** Given data follows **
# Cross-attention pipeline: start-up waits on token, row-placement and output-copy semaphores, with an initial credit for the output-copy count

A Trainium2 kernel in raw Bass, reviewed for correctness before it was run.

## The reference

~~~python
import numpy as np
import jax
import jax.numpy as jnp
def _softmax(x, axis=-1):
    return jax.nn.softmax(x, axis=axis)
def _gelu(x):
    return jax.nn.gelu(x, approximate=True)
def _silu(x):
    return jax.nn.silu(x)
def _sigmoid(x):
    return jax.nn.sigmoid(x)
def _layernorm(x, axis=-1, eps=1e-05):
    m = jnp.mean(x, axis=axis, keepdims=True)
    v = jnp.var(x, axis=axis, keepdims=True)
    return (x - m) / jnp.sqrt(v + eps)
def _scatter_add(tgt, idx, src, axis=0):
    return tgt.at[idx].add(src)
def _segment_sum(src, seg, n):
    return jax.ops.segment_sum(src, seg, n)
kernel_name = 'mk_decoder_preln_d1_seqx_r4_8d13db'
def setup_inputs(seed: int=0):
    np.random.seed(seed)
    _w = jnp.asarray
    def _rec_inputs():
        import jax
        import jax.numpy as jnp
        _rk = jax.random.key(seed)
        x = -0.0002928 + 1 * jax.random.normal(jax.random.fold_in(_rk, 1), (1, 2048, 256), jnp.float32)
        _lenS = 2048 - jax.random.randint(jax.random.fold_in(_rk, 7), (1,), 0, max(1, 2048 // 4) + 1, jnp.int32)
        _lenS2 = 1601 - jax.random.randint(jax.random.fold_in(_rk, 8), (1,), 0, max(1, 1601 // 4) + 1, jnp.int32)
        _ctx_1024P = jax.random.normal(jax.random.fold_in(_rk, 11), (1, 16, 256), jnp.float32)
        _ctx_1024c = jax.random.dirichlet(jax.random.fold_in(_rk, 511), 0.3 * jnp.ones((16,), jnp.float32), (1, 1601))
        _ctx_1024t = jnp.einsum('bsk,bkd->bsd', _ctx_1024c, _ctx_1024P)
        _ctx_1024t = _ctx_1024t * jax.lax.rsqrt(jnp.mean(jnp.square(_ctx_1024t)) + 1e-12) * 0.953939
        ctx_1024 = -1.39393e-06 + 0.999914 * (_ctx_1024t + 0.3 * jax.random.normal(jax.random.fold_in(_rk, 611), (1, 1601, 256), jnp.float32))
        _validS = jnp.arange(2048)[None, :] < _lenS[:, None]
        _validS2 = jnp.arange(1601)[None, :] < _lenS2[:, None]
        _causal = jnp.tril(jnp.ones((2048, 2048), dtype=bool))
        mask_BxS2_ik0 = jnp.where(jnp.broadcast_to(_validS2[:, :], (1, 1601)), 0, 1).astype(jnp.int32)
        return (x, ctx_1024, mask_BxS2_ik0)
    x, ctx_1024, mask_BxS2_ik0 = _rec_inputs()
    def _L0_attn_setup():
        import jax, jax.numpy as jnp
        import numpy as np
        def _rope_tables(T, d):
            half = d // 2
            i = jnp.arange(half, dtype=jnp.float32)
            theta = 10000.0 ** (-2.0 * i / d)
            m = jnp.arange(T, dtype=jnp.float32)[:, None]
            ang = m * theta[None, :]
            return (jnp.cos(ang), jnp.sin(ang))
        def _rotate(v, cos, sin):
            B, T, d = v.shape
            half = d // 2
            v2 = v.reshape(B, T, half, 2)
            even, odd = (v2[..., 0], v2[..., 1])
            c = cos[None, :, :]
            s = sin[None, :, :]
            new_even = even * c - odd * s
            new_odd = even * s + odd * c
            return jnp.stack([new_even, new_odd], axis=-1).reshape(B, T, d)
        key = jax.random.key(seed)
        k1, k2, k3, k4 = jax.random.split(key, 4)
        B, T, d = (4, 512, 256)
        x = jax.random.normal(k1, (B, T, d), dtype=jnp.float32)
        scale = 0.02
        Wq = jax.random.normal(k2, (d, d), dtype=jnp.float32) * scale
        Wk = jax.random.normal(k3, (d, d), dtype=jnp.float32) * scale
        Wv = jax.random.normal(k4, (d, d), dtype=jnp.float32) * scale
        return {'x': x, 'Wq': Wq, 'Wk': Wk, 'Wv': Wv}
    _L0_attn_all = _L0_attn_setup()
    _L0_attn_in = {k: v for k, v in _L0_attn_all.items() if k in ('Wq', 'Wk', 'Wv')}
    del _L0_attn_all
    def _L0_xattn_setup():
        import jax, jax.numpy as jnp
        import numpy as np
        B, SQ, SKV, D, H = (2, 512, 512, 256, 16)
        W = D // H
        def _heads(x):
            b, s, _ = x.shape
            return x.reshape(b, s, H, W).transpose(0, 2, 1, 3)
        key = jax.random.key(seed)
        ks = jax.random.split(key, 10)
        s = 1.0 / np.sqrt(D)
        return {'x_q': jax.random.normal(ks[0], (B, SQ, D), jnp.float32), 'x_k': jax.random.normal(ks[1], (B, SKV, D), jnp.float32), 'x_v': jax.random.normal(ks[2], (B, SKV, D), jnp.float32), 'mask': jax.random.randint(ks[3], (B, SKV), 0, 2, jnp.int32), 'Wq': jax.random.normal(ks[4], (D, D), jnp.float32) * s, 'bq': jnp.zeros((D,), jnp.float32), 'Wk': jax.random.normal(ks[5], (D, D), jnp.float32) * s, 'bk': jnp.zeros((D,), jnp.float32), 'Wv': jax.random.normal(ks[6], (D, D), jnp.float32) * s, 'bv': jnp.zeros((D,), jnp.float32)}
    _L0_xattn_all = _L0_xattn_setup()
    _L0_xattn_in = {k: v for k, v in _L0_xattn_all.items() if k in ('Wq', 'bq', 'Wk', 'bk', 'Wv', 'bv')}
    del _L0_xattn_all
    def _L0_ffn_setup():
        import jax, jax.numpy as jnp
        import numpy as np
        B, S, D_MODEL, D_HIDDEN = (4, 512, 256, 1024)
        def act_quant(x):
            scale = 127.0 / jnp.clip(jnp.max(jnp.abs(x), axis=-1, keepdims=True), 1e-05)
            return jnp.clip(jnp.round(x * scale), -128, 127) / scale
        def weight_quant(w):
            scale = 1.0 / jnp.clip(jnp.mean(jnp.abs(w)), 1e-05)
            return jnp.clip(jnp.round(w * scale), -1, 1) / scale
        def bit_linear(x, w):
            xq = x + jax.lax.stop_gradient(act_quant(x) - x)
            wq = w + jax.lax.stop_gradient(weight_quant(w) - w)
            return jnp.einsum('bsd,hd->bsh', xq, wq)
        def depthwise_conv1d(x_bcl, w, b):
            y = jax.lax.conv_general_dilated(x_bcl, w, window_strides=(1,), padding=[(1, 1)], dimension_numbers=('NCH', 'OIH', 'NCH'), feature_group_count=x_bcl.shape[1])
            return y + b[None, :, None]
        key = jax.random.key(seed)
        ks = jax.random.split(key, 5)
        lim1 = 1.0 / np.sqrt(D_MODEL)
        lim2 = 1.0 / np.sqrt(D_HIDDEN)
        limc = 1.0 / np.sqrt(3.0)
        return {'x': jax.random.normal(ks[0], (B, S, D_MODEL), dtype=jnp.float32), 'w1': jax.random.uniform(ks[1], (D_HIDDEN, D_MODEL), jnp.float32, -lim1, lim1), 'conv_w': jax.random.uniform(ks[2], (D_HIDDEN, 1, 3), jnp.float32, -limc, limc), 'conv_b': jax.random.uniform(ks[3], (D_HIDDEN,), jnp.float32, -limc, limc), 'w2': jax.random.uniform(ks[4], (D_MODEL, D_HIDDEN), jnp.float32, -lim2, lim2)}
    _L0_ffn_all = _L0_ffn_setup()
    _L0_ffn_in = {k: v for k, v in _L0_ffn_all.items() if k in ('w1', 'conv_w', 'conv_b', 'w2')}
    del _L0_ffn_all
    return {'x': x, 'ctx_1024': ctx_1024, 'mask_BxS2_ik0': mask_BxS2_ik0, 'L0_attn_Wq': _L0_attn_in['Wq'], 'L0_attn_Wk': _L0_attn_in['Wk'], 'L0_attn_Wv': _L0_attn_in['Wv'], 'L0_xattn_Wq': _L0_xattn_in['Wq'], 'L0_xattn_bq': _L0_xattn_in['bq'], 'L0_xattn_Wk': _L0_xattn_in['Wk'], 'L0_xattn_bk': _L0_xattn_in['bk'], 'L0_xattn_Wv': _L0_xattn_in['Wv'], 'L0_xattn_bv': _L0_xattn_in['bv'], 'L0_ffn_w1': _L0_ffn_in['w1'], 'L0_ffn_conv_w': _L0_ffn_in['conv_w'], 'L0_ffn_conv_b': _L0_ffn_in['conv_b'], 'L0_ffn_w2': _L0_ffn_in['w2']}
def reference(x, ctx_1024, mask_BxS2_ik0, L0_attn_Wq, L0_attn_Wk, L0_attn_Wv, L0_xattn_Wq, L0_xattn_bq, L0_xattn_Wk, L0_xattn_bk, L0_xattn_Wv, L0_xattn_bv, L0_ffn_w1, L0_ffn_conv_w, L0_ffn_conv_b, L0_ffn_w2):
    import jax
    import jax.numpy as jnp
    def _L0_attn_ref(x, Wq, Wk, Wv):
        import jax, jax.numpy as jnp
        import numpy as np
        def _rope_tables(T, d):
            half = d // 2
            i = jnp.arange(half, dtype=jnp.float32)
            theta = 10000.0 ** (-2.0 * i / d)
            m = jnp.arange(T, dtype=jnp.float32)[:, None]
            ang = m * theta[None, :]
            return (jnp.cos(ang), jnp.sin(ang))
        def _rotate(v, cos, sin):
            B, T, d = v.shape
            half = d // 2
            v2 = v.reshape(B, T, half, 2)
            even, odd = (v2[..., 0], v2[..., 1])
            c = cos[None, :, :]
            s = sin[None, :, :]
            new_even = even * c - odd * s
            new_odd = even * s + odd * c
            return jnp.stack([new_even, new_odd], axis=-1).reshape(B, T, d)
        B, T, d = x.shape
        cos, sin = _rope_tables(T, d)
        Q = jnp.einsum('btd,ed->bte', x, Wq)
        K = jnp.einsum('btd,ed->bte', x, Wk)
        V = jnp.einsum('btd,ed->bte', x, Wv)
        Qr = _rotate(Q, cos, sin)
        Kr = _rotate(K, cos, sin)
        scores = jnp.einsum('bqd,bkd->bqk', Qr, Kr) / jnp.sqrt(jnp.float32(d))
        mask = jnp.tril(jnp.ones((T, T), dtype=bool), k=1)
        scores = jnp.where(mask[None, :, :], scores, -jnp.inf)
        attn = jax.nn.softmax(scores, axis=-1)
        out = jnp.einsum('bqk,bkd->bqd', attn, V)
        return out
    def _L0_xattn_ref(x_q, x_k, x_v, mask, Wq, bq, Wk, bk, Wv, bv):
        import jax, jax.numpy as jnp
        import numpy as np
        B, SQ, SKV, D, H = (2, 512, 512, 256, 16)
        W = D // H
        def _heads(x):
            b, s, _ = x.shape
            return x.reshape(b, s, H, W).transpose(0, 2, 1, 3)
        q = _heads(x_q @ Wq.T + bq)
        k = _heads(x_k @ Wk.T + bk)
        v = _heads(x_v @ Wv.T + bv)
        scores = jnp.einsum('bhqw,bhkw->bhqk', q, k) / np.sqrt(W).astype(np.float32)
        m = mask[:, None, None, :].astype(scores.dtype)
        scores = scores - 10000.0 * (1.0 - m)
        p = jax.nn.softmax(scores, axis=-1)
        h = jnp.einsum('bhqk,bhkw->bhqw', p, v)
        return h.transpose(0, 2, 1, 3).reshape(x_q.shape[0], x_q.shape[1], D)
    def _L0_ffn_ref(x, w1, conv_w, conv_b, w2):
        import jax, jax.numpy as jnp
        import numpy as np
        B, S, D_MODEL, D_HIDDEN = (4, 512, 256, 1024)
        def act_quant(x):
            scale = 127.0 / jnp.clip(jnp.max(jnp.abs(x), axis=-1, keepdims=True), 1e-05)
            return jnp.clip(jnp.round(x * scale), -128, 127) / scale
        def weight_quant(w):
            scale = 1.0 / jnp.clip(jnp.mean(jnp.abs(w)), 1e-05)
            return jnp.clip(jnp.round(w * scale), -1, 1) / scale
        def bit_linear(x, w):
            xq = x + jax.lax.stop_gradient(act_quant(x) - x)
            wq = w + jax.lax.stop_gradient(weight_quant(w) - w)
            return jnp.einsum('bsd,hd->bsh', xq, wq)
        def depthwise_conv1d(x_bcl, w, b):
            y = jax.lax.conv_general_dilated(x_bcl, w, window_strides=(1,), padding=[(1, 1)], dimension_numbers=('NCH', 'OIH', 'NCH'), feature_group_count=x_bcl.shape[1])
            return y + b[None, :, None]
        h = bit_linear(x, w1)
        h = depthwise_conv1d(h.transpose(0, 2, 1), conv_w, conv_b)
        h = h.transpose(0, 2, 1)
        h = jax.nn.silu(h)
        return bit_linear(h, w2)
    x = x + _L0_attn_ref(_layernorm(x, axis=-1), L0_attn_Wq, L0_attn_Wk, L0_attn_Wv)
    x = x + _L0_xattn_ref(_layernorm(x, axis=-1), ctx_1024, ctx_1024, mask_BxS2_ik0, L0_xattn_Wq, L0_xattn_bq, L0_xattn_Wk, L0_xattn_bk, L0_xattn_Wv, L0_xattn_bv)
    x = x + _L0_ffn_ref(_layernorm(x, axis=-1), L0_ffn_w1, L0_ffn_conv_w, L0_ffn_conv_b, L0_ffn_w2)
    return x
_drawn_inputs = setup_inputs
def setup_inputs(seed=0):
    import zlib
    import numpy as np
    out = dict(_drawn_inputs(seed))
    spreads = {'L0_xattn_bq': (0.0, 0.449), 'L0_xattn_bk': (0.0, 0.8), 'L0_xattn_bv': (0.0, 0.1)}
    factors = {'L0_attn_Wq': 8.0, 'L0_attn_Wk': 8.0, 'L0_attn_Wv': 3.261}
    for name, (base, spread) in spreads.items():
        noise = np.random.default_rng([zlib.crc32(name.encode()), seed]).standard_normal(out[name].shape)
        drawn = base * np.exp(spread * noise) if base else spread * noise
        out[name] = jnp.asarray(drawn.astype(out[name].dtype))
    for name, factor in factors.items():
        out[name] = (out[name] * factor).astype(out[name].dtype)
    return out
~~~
** End of Given data **
All lines of the entries above where "mean" turns up should be reported.

    m = jnp.mean(x, axis=axis, keepdims=True)
        _ctx_1024t = _ctx_1024t * jax.lax.rsqrt(jnp.mean(jnp.square(_ctx_1024t)) + 1e-12) * 0.953939
            scale = 1.0 / jnp.clip(jnp.mean(jnp.abs(w)), 1e-05)
            scale = 1.0 / jnp.clip(jnp.mean(jnp.abs(w)), 1e-05)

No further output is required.